Everyone has an excuse for everything, and now Paul Byrd is trying to explain his connection to HGH.
According to Fox Sports, he's denied any wrong doing.
Ken Rosenthal writes: Yes, Indians right-hander Paul Byrd admits to taking human-growth hormone. In his upcoming book, "The Free Byrd Project," he even writes about resisting the temptation to use an increased dosage with the hope of throwing harder.
Byrd says he never hid his use of HGH because it was prescribed to him under a doctor's care. He paid for the substance with his own credit card. At one point, he had it sent in his name to the Braves' spring-training facility in Kissimmee, Fla.
Byrd says he no longer takes HGH and has not taken it this season.
Like I assumed, he was taking it to heal; however, you have to question the ethics of what he did within sport. Sure, he might have had problems, but did why did you use it when the drugs have correlated very much with your career.
Well, I have a problem with Byrd in the next passage, I really do not like him mixing religion with his HGH use. Did you use it knowing it would help with your sleep disorder, or did you use it to make you a better pitcher. Honestly, when did you use it, when did you stop?
Byrd, a devout Christian, says he has had difficulty sleeping his entire life, and that his mother briefly put him on Ritalin when he was a young boy. In his book, he describes the effects of his sleeplessness and how it ultimately led him to a physician that prescribed HGH.
"Even though there were good things like my time with God that came out of my aloneness in the night, the sporadic periods of fatigue and lack of sleep have really bothered me on the baseball field," Byrd writes. "Chronic sore throats, an inability to recover and throw bullpens and times of tiredness have all affected while standing on the mound.
"At the insistence of a close friend, I went and had my hormones checked . . . To my surprise, the doctor told me that I was producing very little growth hormone and prescribed a dosage to help me out. I didn't like sticking a needle in my inner thigh each night but I sure did enjoy the sleep that occurred afterwards. My life changed during that time and I was able to work out more, experience less fatigue and recover quicker.
"Like the other temptations that I've mentioned in this book, I had a new one to deal with one night when I stuck that needle in the hormone-filled bottle. I wondered if I doubled my prescribed dose, whether or not I would throw harder and have a better and possibly longer career.

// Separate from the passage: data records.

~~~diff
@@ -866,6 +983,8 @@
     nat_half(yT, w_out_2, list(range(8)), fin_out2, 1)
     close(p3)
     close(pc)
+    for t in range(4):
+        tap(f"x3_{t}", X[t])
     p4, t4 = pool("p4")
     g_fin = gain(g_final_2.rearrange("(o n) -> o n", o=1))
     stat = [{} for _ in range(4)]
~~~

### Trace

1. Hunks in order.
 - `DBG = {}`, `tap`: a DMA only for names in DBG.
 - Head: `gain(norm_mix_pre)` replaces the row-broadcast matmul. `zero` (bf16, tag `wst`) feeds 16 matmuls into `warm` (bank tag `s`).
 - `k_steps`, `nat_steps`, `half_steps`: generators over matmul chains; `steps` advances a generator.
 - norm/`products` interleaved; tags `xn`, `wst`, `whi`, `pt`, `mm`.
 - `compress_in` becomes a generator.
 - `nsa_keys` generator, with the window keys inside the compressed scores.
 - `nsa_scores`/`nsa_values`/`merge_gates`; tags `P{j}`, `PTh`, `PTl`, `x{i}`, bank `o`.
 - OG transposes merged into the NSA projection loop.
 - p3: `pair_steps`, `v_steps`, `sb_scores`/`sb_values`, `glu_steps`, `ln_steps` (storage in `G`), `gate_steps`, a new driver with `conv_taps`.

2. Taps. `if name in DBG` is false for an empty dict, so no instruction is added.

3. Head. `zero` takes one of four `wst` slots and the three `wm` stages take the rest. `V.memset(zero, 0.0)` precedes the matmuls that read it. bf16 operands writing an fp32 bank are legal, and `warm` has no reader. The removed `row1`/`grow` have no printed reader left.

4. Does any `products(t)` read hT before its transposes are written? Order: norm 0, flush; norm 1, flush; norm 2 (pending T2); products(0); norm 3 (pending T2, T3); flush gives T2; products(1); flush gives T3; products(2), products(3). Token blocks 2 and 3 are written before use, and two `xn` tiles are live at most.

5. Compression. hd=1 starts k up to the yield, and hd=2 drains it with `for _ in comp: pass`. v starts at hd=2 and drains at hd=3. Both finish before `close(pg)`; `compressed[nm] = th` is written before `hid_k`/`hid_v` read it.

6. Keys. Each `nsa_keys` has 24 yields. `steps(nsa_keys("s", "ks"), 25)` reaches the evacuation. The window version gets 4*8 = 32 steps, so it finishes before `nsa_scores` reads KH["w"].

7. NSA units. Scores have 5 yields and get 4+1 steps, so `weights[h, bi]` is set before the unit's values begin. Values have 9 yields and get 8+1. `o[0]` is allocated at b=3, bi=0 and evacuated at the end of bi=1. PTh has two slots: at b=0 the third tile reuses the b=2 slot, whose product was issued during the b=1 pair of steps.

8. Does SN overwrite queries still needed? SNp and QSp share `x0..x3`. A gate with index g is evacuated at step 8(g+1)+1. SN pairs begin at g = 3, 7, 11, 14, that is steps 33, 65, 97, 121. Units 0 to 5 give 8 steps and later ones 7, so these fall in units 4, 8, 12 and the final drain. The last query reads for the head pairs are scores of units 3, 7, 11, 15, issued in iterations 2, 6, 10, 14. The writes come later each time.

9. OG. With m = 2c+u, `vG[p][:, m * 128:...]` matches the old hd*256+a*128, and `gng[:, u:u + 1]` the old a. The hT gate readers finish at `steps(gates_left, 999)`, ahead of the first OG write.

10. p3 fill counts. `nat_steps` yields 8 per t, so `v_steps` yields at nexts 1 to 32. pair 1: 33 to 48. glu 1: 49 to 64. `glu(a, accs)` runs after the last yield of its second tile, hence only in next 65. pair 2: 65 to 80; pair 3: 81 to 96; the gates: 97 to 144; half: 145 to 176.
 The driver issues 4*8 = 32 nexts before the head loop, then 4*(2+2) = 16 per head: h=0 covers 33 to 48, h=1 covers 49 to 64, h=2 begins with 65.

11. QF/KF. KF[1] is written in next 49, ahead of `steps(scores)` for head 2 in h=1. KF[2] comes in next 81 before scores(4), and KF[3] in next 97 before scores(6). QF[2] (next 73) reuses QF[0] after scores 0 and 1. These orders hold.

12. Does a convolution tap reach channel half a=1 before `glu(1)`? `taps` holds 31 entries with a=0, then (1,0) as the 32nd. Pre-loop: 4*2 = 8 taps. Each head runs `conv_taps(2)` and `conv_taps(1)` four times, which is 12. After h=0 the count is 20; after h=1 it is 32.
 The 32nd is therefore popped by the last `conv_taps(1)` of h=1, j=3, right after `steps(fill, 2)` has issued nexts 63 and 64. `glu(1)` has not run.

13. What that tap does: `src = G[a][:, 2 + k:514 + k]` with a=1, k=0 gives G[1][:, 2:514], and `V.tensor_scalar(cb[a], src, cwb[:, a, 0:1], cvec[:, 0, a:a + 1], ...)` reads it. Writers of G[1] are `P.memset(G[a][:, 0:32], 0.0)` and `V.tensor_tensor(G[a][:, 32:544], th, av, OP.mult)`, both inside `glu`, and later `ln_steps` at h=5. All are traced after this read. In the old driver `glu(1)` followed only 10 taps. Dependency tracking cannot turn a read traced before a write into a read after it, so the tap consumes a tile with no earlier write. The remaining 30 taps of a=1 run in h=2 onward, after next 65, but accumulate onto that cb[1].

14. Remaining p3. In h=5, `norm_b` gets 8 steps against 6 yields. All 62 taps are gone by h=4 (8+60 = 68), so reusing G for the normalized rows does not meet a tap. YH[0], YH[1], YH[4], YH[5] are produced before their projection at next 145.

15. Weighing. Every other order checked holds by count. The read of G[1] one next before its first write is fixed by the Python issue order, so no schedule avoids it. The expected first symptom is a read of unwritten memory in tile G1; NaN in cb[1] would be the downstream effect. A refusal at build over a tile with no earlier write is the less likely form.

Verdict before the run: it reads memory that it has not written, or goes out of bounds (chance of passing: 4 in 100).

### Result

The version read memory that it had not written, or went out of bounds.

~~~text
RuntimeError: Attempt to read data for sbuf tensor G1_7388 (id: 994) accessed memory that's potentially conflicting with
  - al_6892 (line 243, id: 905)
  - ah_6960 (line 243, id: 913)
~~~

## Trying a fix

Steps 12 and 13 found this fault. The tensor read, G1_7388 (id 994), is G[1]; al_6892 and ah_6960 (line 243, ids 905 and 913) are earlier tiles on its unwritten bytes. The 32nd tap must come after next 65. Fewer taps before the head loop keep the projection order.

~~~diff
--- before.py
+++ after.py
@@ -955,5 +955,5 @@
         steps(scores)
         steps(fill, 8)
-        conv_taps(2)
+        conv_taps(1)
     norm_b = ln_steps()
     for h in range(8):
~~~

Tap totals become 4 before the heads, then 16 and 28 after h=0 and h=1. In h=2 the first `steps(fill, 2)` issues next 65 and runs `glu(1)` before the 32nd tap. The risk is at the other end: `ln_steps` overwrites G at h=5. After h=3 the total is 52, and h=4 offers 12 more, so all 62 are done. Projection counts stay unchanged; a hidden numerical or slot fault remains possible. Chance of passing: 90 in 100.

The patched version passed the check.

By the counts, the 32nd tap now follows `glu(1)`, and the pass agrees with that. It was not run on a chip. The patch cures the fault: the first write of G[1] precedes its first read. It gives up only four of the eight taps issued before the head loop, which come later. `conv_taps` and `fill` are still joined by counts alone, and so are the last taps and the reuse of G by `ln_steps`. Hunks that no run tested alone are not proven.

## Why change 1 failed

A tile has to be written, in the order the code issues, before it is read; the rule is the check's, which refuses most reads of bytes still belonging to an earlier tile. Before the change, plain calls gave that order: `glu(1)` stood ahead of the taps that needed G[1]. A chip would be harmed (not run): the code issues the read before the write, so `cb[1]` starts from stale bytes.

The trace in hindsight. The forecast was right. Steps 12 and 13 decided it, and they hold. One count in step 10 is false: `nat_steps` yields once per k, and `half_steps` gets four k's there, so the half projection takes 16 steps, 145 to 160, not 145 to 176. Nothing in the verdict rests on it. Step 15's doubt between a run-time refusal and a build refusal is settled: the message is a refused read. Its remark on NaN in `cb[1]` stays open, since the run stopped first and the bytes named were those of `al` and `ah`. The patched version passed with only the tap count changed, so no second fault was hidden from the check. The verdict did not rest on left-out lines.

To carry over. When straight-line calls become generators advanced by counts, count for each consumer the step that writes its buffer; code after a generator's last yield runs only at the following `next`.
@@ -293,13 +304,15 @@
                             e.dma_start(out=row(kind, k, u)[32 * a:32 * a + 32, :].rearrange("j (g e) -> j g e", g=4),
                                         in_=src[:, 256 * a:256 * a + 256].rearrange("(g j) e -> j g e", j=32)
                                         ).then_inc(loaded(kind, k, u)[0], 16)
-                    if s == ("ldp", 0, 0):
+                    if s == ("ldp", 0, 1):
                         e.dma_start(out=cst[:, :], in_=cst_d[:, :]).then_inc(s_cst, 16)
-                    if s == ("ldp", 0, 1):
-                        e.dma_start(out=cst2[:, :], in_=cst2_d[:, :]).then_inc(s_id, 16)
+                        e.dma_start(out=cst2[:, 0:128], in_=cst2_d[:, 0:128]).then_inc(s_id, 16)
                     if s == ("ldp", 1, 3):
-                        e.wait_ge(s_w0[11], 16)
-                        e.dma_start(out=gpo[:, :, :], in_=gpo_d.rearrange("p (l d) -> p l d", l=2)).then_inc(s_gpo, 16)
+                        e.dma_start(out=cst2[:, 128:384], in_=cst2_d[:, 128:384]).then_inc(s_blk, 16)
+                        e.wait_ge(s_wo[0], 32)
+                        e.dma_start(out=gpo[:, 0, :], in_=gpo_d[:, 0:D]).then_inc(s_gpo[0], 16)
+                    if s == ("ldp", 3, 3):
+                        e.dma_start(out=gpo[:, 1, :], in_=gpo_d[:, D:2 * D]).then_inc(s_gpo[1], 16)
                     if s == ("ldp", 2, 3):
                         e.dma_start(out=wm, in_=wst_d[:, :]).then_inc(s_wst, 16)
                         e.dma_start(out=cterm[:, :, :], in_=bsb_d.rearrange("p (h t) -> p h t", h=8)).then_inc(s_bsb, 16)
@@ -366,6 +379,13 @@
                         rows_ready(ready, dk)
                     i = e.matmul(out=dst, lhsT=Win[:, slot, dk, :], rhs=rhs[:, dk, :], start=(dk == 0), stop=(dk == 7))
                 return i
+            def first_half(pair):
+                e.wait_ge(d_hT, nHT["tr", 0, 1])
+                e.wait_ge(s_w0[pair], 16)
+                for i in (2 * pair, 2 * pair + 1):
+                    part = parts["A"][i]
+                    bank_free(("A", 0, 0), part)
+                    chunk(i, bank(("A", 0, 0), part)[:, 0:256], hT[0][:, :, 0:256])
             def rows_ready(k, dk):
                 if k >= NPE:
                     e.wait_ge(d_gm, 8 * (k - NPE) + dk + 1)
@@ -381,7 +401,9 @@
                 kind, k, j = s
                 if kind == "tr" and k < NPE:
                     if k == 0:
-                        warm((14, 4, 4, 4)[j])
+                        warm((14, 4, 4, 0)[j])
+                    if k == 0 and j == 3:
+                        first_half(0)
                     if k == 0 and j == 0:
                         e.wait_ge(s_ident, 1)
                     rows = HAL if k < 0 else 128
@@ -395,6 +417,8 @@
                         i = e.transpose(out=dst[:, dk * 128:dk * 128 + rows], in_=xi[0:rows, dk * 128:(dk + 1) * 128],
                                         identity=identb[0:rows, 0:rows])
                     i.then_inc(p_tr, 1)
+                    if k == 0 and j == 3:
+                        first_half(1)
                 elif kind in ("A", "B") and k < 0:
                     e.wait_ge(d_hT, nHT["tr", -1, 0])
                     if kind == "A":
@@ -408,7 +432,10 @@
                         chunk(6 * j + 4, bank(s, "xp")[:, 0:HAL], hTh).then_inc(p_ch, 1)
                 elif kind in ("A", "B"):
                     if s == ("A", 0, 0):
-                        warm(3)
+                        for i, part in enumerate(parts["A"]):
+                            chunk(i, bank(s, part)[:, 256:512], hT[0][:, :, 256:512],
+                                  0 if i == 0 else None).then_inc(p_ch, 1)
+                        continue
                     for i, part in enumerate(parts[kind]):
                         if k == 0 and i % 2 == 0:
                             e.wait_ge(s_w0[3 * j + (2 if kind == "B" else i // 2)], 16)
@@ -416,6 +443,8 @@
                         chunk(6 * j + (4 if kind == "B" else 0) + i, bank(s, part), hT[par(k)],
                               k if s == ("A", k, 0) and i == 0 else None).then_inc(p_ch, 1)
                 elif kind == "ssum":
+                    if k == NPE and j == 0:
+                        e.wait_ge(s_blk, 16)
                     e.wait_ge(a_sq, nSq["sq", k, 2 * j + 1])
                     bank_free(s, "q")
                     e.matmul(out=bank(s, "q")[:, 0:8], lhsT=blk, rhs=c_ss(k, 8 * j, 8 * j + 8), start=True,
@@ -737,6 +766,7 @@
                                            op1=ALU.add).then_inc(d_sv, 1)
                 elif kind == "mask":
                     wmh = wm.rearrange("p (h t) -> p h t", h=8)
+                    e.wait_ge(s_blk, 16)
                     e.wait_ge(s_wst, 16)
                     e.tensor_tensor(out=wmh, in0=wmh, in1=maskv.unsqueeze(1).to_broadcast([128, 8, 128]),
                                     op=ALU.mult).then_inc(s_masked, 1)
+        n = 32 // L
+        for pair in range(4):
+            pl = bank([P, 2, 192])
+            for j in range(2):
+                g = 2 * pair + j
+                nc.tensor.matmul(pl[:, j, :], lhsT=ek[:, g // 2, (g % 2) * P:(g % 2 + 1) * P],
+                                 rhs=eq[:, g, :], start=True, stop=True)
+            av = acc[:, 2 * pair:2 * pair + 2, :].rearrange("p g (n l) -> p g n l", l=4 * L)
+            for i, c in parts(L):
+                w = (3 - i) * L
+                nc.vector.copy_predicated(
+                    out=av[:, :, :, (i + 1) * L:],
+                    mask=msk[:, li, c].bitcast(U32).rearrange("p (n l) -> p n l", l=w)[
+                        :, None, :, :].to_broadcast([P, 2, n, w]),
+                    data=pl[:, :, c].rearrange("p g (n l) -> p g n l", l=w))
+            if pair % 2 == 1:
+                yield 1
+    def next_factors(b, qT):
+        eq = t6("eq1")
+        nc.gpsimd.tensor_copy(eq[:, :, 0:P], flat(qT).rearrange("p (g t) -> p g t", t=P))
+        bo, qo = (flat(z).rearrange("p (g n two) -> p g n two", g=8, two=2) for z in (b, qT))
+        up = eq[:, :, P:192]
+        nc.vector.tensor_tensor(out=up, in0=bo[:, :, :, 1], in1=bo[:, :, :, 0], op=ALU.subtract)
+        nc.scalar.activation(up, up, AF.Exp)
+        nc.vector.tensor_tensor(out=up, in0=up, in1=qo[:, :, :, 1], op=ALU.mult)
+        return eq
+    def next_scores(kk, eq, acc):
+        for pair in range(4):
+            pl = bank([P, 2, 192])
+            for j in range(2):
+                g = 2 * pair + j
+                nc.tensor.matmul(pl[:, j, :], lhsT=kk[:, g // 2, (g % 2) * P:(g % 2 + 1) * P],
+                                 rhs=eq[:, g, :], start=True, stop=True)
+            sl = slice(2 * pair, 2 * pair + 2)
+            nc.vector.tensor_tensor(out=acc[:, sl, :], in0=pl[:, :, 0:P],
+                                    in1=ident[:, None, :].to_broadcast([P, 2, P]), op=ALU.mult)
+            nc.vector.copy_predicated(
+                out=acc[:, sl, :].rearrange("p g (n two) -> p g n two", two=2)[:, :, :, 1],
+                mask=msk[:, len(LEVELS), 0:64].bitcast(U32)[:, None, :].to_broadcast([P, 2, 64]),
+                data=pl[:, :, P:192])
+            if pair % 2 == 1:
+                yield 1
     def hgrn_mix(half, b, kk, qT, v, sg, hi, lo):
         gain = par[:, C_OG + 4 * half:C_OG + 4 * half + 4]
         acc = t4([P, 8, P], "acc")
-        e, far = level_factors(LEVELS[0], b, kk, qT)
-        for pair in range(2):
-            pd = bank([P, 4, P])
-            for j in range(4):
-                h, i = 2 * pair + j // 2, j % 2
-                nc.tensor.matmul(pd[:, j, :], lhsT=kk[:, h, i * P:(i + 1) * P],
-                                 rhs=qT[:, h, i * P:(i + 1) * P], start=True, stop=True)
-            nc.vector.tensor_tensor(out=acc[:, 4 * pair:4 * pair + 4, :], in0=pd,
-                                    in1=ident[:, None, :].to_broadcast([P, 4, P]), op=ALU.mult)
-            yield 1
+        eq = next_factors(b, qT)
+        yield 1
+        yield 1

After all, I had a prescription.
"Some strange silent voices ran across my brain and had conversations with me as I pulled back the syringe. I remember having thoughts that doing better on the field could mean more money for my family, my charities and even supporting churches. Then I prayed and realized that God was in control of my life and he wouldn't want me making money through cheating the system.
Interesting. Paul, you have a lot of questions to answer.